Рабочие казармы, в которой жил и Ахъямка, сразу заметили его любовь и загоготали:
— Че, Ахъямка, скоро жениться будешь? Го, го, го!..
Некоторые с деланной серьезностью учили:
— Ты, паря Ахъямка, с исподтишка подъезжай к ей. Она девка матерая, ежели звезданет по уху, так не шибко поглянется!
И, насмешливо оглядев тщедушную фигуру Ахъямки, продолжали:
— Она ненароком тебя соплей пополам перешибить может.
Но Ахъямка не замечал насмешки.
В своей наивности полудикаря он верил, что рабочие дают ему дельные советы.
А казарма подготовлялась к самому смешному.
Сначала Ахъямке долго говорили о достоинствах Лушки, причем касались самых интимных подробностей и, наконец, под едва сдерживаемый хохот казармы, заранее предвкушавшей веселье, конюх Мартын говорил:
— А што, Ахъямка, тебе-то глянется Лушка?

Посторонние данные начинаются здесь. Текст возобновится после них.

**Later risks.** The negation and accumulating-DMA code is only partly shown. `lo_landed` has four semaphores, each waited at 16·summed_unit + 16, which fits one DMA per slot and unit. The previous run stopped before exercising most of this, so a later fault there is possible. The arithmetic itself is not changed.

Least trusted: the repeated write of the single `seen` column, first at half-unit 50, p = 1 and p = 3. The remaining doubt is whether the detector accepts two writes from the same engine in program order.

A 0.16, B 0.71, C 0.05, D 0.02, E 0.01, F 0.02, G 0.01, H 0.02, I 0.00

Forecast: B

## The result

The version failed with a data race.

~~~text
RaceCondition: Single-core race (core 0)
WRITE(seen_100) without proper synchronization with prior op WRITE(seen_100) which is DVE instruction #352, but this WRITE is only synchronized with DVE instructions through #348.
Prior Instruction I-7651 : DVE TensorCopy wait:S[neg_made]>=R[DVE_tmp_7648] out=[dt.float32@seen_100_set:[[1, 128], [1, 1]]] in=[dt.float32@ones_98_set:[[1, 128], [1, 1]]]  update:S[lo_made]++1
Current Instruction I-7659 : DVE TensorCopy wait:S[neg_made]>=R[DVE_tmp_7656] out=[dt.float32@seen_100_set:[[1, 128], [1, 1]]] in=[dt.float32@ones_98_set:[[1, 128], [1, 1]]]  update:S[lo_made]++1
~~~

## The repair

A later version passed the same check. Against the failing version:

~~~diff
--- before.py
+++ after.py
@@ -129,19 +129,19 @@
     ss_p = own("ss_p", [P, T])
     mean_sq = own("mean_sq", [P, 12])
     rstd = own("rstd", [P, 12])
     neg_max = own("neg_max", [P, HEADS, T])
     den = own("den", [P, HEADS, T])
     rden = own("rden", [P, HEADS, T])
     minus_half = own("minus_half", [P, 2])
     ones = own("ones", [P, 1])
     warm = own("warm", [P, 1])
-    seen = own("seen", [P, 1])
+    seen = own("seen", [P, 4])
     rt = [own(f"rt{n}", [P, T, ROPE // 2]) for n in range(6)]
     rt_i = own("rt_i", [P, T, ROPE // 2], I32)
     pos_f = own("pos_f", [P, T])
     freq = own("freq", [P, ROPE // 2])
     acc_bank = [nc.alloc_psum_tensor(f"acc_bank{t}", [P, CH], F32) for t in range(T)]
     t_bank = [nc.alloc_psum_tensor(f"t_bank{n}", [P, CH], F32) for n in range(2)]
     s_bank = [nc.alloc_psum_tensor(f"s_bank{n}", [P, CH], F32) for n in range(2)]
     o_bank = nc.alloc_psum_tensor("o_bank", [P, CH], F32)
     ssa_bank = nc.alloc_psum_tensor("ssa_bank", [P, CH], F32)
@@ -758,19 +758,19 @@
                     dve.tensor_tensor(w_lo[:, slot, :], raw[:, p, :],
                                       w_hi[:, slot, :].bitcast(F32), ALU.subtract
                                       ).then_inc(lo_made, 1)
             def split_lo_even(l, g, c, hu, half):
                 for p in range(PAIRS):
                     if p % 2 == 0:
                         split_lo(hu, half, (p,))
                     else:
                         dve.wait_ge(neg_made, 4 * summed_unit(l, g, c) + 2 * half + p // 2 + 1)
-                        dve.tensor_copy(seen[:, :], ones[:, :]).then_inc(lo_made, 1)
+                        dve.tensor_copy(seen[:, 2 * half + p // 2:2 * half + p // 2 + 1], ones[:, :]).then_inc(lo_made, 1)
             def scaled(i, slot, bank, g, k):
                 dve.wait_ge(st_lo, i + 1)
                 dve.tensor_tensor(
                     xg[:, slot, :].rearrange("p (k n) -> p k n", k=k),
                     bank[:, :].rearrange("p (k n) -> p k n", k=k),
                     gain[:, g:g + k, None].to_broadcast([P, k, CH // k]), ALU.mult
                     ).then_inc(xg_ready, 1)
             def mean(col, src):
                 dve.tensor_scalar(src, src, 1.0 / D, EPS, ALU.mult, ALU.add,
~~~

Тогда глаза Ахямки, подернутые и без того маслом, окончательно закрывались от удовольствия, он потел и, смешно расставив руки с растопыренными пальцами, точно собираясь ваять ими что-то крупное, говорил:
— Карюш депка, жирнай!..
Взрыв хохота сопровождал эти слова, только Мартын крепился и спрашивал:
— Жирный, говоришь?..
Но тут обыкновенно и он не мог сдержаться и казарма долго тряслась от хохота, но Ахъямка, сообразив, наконец, что сказал что-то смешное, обижался, брал ружье и уходил на охоту.
Сегодня Лушка сама прибежала к нему в казарму, когда весь народ был на работе, и сказала, чтоб он принес дичи.
— Гости, вишь, будут. Барыня пашкетный пирог заказала, чтоб с рябчиками.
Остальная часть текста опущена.